Most city employees don’t live in Glendale, and while top officials would prefer the statistics to be flipped, the constraints of reality make that ideal difficult to capture.
“Would it be nice to have everyone live within five minutes of City Hall? Yes. Is it probable? No,” said City Manager Scott Ochoa, listing off a range of personal issues — from economic to familial — that may block an employee from moving to Glendale.
About 29% of city employees live in Glendale, but that number bumps up a bit to 34% when La Crescenta and Montrose are added into the mix, according to an analysis of city data. The data includes zip codes and departments for each employee that receives a paycheck, including part-time workers and the Glendale Youth Alliance, an employment program for low-income teens and young adults.
It’s difficult, especially, to demand rank-and-file employees, who fill the potholes, fix downed power lines or work in planning to live in the city because of the cost of living, Ochoa said.
But many of the city’s top executives who rake in the biggest salaries and helm the largest departments also don’t live in Glendale, including Police Chief Rob Castro, Fire Chief Harold Scoggins, Community Development Director Hassan Haghani and Glendale Water & Power General Manager Steve Zurn.
Ochoa moved to Glendale after he was hired in 2012, a transition he felt was an important symbol to the community, although it did uproot his family and took a bit of a financial beating because he had an underwater mortgage.
“As the city manager, it’s a little bit hard to sell Coke when you’re drinking Pepsi,” he said, adding that he needs to live with the consequences of decisions he makes on behalf of the city.
At the same time, though, he said he didn’t expect his executive team to move to Glendale because many may have bought their homes earlier on in their career.
Scoggins, who lives in Covina, said he house hunted in Glendale in 2008, but with the recession, the value of his home fell and he couldn’t afford to sell it at a loss. Then as the market began to reverse, Glendale prices rose, but those in the East San Gabriel Valley didn’t keep pace, said Scoggins, who is one of the highest paid Glendale employees, grossing about $245,000 in 2013.
Living in Glendale though isn’t the only sign of loyalty, Scoggins said, adding that he’s on the board of two Glendale hospitals, the Salvation Army, Sunrise Rotary and other organizations.
“It’s important that our employees are committed to the city of Glendale and in every one of our departments here in the fire department, we are committed to the city of Glendale, no matter where we live,” he said.
FOR THE RECORD 12:06 p.m.: A previous version of this article stated that Castro lives in El Monte. This is incorrect. He lives in La Verne.
Castro, who is waiting to move from La Verne to Glendale until his son graduates from high school next year, echoed his counterpart.
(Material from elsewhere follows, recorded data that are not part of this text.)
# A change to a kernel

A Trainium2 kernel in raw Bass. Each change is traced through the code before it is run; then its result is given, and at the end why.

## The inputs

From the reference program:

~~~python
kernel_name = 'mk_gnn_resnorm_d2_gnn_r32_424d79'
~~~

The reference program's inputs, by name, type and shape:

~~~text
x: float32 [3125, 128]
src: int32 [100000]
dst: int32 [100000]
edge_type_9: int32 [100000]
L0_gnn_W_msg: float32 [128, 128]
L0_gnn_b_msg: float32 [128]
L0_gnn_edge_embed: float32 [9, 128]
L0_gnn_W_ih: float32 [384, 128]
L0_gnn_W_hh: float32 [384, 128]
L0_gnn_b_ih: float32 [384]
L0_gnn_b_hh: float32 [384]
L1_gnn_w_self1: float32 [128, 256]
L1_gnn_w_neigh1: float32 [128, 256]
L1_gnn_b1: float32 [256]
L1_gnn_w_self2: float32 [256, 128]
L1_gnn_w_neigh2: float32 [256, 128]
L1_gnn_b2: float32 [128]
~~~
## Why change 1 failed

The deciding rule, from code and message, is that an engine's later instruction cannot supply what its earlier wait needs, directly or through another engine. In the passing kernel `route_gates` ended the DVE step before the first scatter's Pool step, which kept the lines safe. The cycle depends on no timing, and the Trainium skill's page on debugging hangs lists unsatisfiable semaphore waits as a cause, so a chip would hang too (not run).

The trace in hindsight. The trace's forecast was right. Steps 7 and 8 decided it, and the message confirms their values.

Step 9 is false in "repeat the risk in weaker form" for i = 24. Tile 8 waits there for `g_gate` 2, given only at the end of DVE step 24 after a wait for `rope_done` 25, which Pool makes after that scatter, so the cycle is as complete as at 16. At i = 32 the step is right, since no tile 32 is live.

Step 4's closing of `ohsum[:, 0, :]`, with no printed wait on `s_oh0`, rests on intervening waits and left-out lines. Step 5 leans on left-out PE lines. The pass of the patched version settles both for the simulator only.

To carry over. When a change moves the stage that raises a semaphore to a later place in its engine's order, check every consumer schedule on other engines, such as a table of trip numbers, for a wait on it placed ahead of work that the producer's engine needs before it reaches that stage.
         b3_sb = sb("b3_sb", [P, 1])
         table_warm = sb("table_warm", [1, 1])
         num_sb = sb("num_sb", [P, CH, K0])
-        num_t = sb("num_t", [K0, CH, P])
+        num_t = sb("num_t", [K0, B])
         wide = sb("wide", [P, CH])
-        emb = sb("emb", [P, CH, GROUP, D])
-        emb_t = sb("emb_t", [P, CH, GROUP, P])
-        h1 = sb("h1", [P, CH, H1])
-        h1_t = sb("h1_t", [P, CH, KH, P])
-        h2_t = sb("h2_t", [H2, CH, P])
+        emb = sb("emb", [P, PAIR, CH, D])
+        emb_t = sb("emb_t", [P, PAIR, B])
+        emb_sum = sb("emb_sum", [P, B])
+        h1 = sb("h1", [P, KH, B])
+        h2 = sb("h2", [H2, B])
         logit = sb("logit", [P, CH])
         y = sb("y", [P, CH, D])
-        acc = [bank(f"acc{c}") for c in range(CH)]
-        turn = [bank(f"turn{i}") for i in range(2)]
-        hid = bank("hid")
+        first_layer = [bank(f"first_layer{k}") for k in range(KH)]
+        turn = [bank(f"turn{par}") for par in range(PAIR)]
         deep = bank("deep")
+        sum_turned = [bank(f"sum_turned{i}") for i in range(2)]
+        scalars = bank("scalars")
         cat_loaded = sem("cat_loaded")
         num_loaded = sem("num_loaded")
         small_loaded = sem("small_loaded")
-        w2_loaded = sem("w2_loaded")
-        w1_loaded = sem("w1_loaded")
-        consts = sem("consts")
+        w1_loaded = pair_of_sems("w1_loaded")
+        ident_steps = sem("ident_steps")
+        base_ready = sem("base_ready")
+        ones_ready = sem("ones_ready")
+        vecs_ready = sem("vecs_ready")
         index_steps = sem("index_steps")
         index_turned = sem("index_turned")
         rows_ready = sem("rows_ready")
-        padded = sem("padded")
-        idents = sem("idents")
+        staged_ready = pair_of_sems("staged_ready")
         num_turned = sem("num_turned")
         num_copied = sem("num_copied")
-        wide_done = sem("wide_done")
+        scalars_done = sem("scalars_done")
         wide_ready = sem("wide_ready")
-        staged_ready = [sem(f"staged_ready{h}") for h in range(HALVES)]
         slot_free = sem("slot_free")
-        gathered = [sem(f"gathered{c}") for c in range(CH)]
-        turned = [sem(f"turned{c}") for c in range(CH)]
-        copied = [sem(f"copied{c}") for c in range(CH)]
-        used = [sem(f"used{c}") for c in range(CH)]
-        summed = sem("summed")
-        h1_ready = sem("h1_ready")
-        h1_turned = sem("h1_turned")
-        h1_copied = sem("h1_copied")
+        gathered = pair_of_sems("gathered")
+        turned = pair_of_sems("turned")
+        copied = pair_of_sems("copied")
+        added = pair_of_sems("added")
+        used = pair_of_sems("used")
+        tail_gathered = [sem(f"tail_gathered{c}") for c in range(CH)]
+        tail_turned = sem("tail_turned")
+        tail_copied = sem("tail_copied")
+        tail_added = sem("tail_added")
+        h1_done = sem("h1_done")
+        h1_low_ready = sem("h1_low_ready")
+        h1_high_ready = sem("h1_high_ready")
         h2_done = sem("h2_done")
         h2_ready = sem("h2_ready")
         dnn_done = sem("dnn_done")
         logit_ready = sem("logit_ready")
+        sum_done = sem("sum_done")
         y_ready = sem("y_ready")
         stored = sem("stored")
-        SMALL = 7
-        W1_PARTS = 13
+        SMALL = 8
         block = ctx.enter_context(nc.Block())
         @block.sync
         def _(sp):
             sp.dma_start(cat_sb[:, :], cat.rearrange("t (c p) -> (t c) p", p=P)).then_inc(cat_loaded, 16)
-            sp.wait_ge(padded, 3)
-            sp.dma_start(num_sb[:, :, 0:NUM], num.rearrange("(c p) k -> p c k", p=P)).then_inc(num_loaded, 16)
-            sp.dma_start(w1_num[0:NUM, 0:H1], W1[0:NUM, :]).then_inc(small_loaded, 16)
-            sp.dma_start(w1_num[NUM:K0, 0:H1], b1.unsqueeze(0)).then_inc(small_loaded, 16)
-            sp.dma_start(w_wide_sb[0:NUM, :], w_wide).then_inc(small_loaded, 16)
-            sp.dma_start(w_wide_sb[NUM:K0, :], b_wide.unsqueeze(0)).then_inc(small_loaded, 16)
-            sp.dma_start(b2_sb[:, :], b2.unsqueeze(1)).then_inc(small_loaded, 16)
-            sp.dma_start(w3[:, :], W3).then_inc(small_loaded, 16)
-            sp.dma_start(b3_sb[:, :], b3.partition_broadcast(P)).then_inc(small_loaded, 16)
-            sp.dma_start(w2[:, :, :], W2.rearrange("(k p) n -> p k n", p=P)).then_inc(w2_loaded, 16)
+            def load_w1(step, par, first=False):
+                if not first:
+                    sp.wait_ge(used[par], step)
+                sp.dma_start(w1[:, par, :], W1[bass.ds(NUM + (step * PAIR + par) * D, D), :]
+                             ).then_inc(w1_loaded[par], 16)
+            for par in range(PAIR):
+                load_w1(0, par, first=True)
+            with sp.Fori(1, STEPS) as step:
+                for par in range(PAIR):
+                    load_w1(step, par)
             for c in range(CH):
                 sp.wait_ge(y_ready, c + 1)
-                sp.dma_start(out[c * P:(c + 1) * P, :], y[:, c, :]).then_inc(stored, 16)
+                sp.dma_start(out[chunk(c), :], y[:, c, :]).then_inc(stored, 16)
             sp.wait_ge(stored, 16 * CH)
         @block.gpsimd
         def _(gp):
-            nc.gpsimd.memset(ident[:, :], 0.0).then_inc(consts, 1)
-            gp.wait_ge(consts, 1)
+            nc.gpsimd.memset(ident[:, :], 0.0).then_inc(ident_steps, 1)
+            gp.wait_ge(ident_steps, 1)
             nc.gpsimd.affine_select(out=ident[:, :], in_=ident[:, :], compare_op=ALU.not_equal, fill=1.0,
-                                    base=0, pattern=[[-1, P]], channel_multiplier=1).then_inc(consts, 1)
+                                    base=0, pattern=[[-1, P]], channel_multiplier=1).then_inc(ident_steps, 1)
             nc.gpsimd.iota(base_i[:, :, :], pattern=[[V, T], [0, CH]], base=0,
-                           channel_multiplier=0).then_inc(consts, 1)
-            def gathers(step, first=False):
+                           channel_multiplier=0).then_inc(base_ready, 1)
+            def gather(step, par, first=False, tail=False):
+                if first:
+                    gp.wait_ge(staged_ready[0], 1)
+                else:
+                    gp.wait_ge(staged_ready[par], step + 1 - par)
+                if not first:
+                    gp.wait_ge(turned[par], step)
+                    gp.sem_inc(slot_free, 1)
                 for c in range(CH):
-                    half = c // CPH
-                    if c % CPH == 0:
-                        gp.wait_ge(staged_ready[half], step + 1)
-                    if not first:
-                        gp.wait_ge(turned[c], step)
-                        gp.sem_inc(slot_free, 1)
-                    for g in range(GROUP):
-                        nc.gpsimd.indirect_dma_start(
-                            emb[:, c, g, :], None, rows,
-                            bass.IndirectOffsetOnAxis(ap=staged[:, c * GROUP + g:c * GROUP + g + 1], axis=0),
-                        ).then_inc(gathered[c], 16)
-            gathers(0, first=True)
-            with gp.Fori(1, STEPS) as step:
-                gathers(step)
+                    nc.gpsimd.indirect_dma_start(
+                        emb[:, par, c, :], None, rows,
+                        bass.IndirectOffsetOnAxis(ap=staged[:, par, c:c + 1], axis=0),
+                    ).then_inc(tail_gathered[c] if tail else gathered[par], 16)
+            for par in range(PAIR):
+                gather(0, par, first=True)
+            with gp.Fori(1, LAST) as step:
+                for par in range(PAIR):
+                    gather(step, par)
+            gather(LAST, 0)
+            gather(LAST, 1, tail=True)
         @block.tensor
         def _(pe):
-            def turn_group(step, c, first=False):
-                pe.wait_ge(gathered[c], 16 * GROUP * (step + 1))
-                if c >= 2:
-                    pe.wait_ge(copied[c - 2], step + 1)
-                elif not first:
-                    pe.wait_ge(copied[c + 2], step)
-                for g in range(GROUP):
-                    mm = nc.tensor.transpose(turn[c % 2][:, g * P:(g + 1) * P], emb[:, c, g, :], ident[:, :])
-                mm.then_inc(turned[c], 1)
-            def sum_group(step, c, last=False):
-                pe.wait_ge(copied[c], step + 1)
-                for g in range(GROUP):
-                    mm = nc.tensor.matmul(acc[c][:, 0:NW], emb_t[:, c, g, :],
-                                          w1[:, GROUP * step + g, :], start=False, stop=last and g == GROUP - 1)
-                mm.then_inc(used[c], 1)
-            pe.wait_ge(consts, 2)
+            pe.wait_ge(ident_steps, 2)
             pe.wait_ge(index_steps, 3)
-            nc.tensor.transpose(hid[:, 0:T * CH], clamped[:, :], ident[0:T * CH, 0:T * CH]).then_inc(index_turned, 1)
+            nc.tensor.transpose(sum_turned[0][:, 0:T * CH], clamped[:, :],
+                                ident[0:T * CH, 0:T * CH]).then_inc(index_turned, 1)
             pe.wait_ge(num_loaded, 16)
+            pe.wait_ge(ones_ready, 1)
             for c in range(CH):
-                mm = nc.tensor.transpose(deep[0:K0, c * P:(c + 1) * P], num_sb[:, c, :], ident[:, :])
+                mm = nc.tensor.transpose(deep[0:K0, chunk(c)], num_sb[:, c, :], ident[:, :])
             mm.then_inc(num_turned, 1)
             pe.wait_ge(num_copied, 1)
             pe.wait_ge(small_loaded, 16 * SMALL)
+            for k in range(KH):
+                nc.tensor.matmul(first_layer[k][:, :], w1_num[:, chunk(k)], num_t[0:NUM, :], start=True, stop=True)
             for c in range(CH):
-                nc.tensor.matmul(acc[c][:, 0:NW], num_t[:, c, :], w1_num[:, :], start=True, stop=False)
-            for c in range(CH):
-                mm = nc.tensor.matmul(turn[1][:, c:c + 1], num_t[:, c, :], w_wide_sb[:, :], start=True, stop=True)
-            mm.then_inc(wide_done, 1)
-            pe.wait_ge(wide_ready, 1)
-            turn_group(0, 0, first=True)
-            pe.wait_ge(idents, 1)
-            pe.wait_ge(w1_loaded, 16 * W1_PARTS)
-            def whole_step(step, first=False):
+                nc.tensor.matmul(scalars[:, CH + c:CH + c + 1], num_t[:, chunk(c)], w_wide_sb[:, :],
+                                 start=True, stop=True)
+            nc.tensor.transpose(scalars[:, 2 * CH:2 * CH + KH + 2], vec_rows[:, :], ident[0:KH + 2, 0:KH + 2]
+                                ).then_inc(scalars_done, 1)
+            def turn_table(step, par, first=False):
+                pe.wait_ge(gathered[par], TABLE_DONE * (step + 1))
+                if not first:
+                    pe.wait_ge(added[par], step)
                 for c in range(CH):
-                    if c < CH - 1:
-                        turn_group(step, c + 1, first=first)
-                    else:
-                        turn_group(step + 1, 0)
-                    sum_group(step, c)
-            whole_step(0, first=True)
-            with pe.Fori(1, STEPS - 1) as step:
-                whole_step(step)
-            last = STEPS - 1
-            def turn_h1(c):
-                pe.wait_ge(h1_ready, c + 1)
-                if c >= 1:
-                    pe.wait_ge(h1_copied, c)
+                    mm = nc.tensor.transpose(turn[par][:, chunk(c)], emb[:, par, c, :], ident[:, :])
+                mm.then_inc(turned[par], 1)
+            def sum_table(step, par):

When he left his role as chief of the Glendora Police Department in 2013, only 12% of employees lived in that city, down from more than 60% in 1985. He attributed the drop to the growing housing market east of the city.
While sworn Glendale police officers are required to live within 60 miles of the city, there is no such obligation for firefighters.
Only 23, or 9%, of fire department employees live in the Glendale/Montrose/La Crescenta area. Seventy- five, or 19%, of Glendale police employees live in the city.
Los Angeles and Santa Clarita have some of the highest concentrations of fire and police department employees, but a few fire employees live as far away as Murrieta and Bakersfield. Some police employees live near the 60-mile cutoff in Acton and Fontana, which are both about 50 miles away.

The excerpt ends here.